▸ Work request
Set down exactly the lines of the records from the top to the line containing "2. **Loops written"; include both.

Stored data
=====

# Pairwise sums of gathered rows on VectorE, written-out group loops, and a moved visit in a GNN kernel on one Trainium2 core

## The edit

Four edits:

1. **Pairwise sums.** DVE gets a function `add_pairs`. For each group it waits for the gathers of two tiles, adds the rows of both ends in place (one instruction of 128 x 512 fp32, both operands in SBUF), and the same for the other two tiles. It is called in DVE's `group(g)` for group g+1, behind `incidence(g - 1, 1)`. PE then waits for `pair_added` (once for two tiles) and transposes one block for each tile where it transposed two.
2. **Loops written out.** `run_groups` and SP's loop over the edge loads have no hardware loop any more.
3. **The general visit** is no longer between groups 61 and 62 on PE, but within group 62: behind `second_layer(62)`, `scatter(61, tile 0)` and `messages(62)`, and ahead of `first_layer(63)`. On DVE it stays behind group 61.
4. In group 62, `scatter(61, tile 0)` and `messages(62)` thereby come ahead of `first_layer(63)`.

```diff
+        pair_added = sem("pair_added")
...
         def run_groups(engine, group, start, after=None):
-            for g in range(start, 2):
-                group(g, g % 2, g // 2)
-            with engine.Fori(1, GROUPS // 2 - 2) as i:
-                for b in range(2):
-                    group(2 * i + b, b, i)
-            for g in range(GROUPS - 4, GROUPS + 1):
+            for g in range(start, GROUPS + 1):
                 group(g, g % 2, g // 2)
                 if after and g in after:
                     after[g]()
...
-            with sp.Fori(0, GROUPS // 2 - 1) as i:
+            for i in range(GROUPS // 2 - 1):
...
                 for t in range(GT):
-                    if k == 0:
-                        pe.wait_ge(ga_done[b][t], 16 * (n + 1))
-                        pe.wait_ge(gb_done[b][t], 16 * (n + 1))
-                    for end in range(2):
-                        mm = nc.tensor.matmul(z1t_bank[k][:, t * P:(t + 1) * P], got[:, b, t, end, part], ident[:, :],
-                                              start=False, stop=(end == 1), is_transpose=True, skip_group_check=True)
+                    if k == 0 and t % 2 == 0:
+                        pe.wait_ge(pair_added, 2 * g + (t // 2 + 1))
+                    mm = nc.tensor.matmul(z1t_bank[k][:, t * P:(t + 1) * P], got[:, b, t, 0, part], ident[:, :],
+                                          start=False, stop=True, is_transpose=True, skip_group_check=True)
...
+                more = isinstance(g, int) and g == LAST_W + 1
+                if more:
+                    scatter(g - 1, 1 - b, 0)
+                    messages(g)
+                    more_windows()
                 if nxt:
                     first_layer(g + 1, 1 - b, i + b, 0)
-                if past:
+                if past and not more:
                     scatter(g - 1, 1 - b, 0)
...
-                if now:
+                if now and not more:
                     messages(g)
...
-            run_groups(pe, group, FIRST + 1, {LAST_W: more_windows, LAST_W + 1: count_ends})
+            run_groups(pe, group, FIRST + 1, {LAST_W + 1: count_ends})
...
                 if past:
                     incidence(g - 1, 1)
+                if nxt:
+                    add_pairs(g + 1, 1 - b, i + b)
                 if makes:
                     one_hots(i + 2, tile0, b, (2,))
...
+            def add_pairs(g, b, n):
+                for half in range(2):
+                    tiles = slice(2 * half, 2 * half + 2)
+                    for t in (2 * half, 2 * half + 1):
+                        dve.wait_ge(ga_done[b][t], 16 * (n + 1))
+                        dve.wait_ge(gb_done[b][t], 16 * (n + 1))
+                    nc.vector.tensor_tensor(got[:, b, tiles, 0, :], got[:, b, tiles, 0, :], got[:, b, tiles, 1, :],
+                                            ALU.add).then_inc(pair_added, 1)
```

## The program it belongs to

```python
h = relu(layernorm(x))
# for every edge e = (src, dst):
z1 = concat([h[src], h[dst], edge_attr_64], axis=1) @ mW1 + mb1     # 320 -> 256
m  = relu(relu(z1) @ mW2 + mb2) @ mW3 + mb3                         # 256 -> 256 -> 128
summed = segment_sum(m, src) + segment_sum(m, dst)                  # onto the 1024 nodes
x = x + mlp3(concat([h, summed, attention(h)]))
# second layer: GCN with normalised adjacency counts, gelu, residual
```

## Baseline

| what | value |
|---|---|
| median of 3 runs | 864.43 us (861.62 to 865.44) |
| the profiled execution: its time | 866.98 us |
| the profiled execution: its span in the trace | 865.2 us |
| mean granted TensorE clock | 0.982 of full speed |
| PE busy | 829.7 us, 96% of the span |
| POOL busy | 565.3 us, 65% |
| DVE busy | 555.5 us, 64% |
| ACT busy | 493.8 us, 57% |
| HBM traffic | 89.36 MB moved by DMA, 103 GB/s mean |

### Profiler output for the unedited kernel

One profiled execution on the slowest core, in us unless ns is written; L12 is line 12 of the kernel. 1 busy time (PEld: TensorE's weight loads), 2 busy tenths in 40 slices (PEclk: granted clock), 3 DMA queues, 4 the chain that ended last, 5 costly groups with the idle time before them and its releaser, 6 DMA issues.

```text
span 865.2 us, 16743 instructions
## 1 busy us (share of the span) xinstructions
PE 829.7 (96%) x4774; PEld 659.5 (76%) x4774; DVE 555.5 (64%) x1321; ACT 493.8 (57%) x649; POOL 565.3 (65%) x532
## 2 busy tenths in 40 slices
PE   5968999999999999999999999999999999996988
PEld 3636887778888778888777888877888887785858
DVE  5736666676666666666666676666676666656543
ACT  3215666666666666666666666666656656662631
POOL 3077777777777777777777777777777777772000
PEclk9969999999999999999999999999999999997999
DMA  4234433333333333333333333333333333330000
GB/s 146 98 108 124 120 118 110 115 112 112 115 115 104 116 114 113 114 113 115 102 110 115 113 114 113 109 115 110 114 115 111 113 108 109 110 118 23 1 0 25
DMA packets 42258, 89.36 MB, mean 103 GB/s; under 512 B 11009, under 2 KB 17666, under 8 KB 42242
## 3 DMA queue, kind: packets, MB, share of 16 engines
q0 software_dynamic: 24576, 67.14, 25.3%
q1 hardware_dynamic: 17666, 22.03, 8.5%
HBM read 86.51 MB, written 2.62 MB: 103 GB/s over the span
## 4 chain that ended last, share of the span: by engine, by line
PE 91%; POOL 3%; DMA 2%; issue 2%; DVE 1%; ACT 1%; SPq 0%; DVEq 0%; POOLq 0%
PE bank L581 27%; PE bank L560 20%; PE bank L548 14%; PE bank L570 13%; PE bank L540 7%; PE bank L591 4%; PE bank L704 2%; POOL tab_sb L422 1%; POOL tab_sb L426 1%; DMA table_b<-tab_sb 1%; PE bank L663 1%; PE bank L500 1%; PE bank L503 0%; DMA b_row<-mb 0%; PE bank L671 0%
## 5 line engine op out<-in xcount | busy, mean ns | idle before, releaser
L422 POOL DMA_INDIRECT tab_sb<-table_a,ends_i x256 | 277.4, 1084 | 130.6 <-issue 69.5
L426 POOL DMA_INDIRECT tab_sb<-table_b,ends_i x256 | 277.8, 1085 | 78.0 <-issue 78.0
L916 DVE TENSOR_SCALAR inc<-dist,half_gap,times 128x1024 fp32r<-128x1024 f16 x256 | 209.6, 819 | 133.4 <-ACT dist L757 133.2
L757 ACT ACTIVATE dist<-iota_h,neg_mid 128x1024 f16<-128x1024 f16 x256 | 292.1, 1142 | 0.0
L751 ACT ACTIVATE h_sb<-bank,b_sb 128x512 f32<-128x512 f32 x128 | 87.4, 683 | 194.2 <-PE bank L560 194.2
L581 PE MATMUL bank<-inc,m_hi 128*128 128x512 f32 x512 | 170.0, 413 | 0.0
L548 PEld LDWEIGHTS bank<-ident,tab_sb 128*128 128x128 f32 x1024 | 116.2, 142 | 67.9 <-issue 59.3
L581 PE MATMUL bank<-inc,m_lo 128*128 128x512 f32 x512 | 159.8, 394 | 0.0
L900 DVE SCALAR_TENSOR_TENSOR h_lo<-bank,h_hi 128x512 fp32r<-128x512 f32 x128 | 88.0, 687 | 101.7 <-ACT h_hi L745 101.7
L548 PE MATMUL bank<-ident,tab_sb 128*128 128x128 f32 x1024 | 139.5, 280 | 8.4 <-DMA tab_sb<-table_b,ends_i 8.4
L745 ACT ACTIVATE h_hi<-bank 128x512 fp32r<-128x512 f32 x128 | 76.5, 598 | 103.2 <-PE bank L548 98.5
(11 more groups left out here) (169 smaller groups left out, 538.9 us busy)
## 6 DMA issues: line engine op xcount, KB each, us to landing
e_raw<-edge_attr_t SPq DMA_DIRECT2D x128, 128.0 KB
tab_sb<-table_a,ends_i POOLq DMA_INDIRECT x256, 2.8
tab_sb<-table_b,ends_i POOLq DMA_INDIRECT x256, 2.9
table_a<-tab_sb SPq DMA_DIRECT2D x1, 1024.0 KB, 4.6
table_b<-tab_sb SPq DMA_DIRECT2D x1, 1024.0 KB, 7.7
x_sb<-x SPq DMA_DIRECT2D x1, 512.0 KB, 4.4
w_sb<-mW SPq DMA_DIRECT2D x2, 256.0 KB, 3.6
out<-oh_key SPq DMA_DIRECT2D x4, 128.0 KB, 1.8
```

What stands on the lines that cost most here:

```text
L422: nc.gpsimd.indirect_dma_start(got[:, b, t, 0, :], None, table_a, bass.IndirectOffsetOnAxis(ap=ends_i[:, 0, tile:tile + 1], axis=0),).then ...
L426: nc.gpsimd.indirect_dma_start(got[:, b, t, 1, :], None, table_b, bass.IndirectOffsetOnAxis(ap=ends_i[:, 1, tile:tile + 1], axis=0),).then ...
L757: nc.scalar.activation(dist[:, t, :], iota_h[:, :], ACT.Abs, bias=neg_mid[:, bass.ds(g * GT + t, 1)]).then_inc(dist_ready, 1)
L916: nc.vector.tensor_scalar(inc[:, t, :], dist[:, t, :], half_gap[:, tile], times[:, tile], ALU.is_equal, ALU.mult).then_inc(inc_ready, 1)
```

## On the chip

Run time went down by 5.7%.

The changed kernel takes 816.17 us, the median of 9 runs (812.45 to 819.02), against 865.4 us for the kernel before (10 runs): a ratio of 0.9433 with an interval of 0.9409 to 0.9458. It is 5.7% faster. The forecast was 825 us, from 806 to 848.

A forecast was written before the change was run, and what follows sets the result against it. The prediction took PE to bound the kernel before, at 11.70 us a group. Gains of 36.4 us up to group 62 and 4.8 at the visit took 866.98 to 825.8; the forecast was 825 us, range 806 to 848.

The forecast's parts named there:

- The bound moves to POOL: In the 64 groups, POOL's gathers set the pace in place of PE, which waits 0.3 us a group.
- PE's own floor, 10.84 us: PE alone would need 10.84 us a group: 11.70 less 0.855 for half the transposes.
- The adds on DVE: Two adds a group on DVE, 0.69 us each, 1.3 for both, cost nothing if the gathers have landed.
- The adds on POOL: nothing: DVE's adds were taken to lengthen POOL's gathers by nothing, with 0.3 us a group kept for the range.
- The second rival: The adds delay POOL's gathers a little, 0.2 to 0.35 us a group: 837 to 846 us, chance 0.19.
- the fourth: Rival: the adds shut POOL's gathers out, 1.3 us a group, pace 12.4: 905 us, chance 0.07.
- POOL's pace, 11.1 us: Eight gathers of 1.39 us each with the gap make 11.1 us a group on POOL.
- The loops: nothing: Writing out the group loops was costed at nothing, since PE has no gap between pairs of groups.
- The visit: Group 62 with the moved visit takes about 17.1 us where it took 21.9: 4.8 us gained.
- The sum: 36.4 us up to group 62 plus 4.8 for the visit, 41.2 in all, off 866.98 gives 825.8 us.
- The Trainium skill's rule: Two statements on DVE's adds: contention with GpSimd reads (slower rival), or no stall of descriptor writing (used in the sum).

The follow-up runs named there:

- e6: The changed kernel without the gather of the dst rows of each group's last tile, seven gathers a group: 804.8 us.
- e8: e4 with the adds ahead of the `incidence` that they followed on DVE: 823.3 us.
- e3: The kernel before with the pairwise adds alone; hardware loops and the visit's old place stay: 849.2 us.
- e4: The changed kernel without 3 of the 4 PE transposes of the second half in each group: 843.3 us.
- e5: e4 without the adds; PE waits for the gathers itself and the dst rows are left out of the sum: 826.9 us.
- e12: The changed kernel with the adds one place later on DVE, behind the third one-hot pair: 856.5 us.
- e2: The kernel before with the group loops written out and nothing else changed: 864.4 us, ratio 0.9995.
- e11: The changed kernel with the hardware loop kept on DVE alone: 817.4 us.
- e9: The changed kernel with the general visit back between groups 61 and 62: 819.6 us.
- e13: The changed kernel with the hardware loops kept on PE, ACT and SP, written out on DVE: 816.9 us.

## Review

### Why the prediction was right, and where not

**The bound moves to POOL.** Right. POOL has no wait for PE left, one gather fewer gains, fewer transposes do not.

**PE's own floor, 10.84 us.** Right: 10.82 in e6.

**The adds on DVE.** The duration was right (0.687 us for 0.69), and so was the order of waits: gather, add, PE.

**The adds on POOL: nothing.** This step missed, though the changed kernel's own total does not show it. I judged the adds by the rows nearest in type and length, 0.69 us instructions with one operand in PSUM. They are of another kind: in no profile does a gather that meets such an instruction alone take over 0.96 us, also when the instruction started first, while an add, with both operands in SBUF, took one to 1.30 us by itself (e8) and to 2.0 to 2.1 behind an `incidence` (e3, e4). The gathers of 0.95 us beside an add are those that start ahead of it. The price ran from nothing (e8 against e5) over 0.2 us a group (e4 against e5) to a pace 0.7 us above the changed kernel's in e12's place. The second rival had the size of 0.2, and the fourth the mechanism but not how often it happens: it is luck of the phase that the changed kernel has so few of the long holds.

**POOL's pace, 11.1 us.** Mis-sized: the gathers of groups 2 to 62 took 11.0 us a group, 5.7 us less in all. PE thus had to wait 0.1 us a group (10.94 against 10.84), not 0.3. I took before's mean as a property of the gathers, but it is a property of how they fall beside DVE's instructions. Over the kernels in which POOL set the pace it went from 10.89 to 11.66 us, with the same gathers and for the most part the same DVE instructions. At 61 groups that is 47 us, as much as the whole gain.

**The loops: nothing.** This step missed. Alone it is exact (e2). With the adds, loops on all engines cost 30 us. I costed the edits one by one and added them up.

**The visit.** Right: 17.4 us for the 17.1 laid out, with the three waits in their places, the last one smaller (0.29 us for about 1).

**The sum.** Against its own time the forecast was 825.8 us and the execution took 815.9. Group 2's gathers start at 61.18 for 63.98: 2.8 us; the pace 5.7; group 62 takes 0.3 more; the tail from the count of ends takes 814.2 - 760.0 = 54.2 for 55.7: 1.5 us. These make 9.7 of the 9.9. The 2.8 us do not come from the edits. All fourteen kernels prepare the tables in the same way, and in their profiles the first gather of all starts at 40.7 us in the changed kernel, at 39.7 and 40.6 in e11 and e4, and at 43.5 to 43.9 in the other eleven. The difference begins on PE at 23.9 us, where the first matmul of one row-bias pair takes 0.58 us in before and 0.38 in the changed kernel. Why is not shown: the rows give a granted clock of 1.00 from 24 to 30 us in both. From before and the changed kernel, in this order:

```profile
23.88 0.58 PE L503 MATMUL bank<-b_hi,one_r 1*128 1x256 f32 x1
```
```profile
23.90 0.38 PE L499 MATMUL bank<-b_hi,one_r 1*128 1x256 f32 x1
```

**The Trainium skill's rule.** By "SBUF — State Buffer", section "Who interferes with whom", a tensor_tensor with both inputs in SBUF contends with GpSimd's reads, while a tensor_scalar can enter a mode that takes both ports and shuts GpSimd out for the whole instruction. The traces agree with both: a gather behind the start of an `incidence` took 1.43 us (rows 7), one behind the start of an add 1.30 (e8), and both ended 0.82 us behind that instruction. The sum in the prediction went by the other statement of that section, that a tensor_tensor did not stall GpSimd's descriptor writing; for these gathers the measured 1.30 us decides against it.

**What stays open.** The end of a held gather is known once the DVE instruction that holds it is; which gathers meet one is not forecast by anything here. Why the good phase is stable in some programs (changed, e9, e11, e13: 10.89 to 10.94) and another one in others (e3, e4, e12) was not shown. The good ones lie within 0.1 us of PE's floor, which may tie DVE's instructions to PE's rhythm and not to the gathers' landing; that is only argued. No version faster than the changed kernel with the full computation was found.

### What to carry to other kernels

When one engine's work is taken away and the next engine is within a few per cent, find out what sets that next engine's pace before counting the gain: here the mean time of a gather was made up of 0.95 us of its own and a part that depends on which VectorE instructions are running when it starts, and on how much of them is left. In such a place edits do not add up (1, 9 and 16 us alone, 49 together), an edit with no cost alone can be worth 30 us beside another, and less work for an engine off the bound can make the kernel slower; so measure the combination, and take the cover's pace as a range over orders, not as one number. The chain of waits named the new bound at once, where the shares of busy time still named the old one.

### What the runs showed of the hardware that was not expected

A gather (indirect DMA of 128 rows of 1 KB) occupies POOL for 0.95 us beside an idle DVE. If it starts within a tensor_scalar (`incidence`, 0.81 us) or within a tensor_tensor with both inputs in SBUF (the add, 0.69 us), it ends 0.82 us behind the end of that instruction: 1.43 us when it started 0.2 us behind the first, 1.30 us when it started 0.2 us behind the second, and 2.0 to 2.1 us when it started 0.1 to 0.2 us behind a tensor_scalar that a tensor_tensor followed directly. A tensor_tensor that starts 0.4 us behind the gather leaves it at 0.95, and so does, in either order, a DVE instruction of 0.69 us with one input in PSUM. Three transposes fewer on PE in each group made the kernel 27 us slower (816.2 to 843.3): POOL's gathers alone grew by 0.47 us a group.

=====

▸ Answer space
# Pairwise sums of gathered rows on VectorE, written-out group loops, and a moved visit in a GNN kernel on one Trainium2 core

## The edit

Four edits:

1. **Pairwise sums.** DVE gets a function `add_pairs`. For each group it waits for the gathers of two tiles, adds the rows of both ends in place (one instruction of 128 x 512 fp32, both operands in SBUF), and the same for the other two tiles. It is called in DVE's `group(g)` for group g+1, behind `incidence(g - 1, 1)`. PE then waits for `pair_added` (once for two tiles) and transposes one block for each tile where it transposed two.
2. **Loops written out.** `run_groups` and SP's loop over the edge loads have no hardware loop any more.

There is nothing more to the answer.